“In a hole in the ground there lived a hobbit. Not a nasty, dirty, wet hole, filled with the ends of worms and an oozy smell, nor yet a dry, bare, sandy hole with nothing in it to sit down on or to eat: it was a hobbit-hole, and that means comfort.”

This is the first line in a series of books which was to become the second religion in my parents’ house. When John Ronald Reuel Tolkien wrote that line I doubt he ever imagined it would lead to the cult following which it became. I also very much doubt he ever thought it would be one of the most famous and beloved stories for several generations to come.

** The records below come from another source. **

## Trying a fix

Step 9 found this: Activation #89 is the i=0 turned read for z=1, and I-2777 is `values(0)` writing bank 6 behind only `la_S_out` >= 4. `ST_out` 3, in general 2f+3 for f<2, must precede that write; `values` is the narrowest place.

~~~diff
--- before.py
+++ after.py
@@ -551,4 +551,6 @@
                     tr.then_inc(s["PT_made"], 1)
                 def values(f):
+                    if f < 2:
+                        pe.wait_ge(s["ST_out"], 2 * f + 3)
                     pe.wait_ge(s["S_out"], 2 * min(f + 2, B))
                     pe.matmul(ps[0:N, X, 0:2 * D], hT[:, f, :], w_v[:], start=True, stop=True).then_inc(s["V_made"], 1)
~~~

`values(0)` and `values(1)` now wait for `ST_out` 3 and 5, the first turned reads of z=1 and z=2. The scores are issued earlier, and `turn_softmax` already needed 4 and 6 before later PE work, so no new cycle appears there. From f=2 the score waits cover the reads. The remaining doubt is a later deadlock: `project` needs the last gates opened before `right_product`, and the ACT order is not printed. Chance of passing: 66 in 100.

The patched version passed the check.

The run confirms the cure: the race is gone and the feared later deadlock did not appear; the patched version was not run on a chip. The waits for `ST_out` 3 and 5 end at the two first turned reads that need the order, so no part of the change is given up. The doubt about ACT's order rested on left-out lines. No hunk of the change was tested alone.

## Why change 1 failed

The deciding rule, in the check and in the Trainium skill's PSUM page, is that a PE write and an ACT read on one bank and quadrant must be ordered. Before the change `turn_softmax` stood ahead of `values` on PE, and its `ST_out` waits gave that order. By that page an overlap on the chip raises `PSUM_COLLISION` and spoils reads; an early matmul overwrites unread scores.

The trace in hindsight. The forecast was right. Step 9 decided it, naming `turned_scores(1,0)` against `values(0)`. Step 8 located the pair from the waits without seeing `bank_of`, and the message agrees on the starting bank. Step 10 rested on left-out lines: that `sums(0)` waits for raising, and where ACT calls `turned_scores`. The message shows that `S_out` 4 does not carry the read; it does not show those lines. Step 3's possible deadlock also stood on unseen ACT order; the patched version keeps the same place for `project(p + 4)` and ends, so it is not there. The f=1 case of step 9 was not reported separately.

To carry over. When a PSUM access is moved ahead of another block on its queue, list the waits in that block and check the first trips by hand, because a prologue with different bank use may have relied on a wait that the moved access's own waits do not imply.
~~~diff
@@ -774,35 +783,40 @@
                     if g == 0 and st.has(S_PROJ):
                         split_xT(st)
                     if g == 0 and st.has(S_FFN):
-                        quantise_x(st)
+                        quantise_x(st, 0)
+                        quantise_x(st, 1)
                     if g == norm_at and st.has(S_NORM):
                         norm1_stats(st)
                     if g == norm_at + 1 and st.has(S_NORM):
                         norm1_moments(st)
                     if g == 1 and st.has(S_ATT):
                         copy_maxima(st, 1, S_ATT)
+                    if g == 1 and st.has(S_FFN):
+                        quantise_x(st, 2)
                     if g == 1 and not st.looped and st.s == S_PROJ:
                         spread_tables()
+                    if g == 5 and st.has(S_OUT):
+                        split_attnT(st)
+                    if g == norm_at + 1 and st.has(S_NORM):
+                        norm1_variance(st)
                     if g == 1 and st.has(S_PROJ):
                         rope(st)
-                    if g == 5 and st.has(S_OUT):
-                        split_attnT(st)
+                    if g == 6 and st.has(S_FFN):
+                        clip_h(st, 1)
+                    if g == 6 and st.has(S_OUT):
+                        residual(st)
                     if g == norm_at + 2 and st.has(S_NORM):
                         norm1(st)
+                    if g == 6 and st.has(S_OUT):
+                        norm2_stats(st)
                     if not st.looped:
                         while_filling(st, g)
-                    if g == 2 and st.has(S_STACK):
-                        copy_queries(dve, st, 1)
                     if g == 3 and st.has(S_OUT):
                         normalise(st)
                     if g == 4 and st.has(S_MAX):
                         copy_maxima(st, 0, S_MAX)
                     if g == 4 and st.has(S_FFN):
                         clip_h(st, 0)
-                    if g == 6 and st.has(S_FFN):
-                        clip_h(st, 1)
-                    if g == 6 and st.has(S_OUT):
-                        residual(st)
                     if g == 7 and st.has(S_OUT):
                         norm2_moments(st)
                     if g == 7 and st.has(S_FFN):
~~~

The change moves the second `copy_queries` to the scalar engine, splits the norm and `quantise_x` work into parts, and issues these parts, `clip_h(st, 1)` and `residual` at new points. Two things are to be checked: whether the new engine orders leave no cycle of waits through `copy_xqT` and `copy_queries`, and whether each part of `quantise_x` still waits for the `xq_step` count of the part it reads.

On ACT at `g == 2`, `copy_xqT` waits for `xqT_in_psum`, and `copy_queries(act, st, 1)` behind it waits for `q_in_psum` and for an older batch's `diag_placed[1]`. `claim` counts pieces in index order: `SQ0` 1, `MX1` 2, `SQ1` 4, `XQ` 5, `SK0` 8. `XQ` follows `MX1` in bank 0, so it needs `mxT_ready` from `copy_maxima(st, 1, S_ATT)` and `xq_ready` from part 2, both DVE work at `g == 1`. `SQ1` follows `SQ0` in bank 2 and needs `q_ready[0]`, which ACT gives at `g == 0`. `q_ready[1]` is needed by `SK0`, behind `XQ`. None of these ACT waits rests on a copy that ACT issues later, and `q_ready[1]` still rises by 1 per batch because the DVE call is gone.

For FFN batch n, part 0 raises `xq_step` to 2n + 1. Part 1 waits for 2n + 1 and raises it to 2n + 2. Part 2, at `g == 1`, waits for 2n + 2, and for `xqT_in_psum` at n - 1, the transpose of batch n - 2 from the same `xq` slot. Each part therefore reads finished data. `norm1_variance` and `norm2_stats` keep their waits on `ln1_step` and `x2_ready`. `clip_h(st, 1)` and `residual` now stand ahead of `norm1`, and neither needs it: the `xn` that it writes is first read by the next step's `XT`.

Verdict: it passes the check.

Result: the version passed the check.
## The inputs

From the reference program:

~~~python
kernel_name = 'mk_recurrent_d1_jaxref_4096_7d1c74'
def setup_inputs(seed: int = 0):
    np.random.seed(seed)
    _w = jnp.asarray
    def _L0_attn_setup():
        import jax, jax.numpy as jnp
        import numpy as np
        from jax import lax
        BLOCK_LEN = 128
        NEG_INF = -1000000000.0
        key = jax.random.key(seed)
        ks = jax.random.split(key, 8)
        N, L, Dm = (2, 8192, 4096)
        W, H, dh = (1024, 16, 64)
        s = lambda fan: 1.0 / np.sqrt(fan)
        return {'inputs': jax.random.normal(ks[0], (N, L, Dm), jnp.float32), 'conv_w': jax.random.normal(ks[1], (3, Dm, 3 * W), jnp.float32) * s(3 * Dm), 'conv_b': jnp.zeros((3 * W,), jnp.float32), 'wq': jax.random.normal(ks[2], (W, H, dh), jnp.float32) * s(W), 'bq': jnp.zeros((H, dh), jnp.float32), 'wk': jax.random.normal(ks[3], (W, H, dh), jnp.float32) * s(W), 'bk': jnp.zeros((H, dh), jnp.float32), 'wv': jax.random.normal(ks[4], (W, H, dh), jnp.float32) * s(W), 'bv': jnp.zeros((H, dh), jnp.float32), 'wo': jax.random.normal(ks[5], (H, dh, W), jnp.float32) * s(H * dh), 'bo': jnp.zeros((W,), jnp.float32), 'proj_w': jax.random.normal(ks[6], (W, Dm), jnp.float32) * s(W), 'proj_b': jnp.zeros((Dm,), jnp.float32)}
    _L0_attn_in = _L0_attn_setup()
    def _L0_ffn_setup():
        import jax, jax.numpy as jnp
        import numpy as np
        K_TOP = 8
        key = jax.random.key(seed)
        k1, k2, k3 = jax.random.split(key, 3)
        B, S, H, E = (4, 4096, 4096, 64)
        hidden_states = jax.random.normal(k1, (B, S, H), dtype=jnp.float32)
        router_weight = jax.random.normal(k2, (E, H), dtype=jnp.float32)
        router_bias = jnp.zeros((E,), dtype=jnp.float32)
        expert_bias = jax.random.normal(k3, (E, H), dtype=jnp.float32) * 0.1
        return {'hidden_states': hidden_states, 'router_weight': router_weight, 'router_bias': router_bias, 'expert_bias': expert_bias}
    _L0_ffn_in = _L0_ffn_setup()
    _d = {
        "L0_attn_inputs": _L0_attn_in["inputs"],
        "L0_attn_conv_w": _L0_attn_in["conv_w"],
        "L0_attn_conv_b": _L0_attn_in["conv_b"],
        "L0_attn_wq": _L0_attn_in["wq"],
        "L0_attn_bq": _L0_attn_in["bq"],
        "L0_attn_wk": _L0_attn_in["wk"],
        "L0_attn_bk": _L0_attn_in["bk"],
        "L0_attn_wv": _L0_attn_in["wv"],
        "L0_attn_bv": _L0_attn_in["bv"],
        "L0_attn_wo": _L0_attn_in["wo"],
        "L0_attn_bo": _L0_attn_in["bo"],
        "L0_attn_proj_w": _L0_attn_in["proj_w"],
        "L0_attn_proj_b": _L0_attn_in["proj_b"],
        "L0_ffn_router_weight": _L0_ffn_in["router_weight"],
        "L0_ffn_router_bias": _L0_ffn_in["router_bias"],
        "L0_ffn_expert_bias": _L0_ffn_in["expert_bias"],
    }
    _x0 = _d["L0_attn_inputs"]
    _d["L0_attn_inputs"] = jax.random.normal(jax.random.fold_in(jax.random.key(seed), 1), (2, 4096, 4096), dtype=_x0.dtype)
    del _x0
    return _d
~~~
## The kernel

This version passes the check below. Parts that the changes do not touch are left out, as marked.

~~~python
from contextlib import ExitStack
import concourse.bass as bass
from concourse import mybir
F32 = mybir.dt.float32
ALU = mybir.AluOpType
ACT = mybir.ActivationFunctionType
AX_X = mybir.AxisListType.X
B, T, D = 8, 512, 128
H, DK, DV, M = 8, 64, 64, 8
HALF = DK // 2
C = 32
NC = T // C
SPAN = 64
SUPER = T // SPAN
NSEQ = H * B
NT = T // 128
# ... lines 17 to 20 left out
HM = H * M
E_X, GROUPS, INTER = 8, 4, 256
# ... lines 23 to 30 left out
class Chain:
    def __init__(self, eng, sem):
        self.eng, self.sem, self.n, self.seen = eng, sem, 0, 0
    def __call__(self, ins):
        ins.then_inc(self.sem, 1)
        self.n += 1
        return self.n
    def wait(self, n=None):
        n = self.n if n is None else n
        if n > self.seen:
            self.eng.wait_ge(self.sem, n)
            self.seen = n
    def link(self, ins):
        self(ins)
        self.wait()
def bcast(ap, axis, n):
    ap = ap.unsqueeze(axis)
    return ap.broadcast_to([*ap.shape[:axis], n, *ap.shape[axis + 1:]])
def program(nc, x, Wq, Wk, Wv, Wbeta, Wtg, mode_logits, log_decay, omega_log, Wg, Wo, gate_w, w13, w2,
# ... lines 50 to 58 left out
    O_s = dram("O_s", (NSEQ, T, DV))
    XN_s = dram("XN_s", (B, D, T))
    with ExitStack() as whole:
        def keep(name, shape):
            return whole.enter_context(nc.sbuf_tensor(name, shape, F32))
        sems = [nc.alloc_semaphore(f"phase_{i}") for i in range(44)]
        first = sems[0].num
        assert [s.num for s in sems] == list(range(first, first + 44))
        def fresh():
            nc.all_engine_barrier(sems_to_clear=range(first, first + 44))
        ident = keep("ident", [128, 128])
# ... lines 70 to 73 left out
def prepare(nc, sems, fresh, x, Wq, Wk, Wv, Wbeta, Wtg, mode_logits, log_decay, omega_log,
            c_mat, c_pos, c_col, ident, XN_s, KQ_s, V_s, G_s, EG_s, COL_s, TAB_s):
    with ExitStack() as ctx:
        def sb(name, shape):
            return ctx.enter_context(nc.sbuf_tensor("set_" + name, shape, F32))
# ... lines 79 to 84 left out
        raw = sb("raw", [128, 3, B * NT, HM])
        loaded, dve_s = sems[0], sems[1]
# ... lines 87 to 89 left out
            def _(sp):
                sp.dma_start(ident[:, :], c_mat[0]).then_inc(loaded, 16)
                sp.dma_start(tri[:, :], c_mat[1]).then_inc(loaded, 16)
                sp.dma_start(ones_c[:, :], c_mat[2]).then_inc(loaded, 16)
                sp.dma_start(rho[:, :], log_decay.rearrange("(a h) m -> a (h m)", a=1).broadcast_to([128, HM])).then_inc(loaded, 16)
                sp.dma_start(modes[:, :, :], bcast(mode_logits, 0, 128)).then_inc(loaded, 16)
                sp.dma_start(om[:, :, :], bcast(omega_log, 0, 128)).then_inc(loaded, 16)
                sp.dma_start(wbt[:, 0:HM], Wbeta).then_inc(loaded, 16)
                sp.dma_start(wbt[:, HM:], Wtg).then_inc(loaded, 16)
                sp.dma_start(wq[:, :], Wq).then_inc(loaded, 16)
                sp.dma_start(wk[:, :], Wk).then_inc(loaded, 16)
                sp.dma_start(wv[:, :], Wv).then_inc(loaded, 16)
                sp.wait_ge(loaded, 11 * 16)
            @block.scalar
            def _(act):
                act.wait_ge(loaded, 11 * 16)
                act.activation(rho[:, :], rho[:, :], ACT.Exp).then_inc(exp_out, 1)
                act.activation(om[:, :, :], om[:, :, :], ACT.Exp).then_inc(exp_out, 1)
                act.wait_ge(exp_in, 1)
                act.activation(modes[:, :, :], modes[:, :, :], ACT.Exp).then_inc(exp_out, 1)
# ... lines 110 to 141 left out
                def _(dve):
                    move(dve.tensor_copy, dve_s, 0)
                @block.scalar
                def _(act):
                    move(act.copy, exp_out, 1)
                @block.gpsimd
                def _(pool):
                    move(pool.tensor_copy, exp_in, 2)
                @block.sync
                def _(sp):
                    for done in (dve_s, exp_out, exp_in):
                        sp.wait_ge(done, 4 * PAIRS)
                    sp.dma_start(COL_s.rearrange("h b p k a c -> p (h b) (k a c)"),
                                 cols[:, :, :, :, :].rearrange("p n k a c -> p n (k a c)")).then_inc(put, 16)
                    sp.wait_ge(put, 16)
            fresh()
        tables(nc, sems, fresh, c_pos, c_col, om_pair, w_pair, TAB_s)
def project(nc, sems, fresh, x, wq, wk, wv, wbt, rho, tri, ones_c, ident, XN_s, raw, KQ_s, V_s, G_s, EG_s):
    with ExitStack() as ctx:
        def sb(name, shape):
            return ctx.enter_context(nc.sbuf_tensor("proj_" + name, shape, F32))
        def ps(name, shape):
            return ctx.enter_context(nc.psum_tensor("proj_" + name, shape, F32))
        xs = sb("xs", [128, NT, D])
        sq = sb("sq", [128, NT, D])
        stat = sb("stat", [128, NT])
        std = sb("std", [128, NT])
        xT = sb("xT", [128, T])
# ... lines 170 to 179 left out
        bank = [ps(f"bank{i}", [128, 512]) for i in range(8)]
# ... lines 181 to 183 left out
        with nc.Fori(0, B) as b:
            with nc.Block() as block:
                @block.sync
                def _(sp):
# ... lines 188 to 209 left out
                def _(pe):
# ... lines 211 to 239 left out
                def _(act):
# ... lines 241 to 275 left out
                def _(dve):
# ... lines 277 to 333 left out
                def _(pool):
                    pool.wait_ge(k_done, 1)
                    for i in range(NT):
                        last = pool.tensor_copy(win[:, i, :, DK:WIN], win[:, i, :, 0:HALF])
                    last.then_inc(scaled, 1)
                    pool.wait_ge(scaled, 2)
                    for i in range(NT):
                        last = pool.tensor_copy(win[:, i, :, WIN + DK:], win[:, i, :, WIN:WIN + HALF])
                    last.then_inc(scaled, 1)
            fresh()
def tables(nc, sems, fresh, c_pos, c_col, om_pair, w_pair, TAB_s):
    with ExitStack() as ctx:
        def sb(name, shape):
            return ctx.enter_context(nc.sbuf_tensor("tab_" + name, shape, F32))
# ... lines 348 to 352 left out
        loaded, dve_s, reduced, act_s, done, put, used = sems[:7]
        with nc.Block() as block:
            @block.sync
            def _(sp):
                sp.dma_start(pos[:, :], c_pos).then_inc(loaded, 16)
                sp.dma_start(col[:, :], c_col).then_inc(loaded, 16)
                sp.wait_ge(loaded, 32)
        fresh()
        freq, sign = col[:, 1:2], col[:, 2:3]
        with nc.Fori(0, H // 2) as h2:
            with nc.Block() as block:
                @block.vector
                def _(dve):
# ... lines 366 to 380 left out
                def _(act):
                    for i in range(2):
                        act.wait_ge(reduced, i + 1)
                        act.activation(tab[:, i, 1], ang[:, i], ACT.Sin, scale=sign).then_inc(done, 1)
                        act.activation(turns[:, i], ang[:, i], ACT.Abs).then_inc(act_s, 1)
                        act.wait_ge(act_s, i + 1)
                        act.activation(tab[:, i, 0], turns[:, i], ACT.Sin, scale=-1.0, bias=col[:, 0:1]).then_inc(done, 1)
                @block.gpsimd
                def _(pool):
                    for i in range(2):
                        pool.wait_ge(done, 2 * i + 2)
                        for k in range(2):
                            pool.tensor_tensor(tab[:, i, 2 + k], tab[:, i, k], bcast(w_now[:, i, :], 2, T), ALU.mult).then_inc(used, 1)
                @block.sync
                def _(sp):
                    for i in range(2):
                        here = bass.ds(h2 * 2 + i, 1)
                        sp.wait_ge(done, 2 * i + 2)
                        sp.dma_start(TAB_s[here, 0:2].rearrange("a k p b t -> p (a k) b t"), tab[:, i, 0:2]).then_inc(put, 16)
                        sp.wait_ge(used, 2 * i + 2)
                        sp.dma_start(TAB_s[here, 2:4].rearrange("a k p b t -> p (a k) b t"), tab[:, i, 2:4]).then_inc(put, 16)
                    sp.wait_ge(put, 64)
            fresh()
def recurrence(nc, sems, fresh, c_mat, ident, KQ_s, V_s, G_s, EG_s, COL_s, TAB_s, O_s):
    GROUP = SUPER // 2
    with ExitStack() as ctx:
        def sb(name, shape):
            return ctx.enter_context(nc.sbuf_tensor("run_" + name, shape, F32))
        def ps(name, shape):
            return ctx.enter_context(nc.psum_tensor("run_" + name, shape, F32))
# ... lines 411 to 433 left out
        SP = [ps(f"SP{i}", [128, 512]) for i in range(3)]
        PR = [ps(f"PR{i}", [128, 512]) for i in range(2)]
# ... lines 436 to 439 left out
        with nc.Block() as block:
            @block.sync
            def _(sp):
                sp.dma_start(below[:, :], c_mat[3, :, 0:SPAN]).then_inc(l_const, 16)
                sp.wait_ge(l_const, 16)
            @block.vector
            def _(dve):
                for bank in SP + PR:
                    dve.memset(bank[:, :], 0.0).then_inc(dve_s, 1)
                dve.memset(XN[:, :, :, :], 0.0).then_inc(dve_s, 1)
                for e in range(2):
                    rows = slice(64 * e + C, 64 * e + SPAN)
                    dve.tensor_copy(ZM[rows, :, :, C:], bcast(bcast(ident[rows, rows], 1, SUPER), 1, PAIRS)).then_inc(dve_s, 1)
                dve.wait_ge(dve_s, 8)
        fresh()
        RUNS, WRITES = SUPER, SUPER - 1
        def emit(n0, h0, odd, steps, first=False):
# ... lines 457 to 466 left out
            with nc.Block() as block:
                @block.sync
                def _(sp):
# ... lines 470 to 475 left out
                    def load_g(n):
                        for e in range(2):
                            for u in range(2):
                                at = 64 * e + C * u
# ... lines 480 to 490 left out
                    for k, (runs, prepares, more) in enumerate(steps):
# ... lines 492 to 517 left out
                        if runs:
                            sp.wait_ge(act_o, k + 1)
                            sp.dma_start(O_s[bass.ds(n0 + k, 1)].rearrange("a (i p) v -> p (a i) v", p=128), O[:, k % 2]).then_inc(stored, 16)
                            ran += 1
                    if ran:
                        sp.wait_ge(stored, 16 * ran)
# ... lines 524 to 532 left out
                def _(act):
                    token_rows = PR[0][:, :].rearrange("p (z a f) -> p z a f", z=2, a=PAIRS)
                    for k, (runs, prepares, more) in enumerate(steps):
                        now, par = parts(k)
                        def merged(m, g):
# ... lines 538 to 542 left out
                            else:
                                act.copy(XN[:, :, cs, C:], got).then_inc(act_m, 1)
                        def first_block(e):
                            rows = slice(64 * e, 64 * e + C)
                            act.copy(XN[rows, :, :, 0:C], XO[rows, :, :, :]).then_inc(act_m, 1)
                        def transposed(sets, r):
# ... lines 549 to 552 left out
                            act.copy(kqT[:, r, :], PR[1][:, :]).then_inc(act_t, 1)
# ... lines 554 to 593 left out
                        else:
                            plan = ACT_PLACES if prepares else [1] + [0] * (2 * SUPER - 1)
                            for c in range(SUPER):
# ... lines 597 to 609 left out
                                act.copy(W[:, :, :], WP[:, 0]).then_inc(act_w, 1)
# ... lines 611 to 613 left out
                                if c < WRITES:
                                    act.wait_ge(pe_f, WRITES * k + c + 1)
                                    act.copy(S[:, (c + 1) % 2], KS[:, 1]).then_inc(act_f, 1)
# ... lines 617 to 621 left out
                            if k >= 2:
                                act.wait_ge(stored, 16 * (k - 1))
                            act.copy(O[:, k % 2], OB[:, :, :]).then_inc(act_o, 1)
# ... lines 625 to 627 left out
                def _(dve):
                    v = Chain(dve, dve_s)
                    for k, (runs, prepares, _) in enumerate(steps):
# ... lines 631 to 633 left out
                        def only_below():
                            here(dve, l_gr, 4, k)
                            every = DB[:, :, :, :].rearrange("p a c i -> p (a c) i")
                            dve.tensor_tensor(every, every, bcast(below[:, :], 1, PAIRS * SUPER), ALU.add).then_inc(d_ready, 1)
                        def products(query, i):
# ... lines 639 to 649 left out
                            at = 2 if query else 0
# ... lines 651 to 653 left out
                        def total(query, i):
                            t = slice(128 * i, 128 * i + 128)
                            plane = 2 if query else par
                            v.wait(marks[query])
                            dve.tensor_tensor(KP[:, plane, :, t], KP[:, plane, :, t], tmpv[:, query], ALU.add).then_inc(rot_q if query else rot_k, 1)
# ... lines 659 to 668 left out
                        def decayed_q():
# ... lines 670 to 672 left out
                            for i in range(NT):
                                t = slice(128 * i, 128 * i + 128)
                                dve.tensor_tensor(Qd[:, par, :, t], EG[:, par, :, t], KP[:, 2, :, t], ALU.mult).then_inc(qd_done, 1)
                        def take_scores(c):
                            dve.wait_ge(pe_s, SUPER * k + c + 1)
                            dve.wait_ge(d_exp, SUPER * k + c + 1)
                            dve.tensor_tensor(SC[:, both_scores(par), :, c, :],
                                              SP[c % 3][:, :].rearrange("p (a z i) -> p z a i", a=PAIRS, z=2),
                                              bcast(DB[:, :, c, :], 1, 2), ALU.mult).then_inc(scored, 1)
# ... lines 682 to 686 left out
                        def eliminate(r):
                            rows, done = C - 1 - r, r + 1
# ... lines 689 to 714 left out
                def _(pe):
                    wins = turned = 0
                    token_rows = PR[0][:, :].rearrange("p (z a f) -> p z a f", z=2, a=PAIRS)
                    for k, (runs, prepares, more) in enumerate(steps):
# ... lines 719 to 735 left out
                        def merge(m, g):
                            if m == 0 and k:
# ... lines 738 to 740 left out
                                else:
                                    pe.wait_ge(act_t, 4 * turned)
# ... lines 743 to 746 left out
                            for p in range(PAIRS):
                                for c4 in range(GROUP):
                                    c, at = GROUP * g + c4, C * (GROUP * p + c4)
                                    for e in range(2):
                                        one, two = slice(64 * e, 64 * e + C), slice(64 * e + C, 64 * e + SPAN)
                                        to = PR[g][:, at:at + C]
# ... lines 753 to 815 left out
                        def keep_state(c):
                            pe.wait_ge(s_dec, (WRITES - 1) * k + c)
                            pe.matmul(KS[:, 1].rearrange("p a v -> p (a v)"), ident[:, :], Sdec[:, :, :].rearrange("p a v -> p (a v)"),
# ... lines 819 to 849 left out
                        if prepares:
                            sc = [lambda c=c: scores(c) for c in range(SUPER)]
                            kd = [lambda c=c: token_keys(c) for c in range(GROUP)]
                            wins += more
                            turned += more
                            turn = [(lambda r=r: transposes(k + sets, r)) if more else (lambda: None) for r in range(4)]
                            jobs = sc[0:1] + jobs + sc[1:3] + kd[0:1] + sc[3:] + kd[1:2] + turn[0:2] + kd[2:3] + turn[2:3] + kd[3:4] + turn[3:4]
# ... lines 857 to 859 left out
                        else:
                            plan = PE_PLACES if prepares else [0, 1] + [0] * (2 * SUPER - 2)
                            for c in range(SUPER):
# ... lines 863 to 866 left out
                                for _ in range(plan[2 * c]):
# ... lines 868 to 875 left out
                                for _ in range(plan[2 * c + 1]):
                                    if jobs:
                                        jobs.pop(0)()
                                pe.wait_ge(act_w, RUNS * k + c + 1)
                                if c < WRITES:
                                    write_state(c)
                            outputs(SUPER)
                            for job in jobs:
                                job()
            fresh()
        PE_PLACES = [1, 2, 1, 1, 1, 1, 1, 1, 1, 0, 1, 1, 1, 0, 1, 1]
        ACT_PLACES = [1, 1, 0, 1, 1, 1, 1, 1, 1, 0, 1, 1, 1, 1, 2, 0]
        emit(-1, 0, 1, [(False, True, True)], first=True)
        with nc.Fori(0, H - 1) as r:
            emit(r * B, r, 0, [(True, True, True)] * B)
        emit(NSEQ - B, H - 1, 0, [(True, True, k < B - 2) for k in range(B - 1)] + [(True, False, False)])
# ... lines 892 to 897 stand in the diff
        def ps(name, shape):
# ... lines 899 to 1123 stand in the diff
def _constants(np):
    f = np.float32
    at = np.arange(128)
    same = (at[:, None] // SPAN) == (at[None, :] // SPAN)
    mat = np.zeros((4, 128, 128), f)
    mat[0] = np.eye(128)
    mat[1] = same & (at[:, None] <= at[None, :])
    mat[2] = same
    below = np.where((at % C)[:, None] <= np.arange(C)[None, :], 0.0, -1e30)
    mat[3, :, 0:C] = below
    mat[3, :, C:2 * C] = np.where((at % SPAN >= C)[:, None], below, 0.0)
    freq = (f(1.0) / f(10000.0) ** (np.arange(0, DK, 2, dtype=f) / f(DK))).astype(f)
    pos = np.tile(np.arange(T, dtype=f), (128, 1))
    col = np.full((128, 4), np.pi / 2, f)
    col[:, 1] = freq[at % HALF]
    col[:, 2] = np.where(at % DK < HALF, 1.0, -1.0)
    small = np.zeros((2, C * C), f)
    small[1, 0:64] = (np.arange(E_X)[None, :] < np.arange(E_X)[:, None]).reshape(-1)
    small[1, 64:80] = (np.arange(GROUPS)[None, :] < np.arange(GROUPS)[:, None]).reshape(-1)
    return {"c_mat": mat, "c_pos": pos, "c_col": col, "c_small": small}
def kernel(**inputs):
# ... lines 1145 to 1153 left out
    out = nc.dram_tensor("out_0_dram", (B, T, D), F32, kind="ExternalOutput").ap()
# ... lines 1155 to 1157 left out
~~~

My father loved The Hobbit and Lord of the Rings series. All four of us kids were raised with these stories though it didn’t quite have the following in the 80’s and 90’s that it has today. Peter Jackson took care of that. Long before it was an epic cinema series though, it as a 1970’s animated film complete with songs that you will never get out of your head. I still hear “Frodo of the nine fingers and the ring of doom” every time I think of the final scene with Gollum and Frodo in Mordor. I swear I watched the animated movies so many times. Incidentally it helped me take my trivia team to victory (thus leading to free candy from Mr. Middlebush, the science teacher) when I knew that Gandalf was the wizard from the series. The fact that no one else knew that as odd to me. I hadn’t yet realized in 8th grade that not everyone’s childhood consisted of good doses of Jesus and Middle Earth alike.

When my father heard they were making The Lord of the Rings series into a new live action movie (or rather 3 movies) I swear he was as happy as a kid on Christmas. It was released on his birthday: December 10th 2001. This was 6 months after my 9 year old sister had died unexpectedly and I think he needed something happy to cling to. Over the next 13 years we would all learn, through Dad, odd bits of trivia and the entire history of the LOTR world. Every time a new movie was announced we knew Dad would be at the midnight showing the day of release.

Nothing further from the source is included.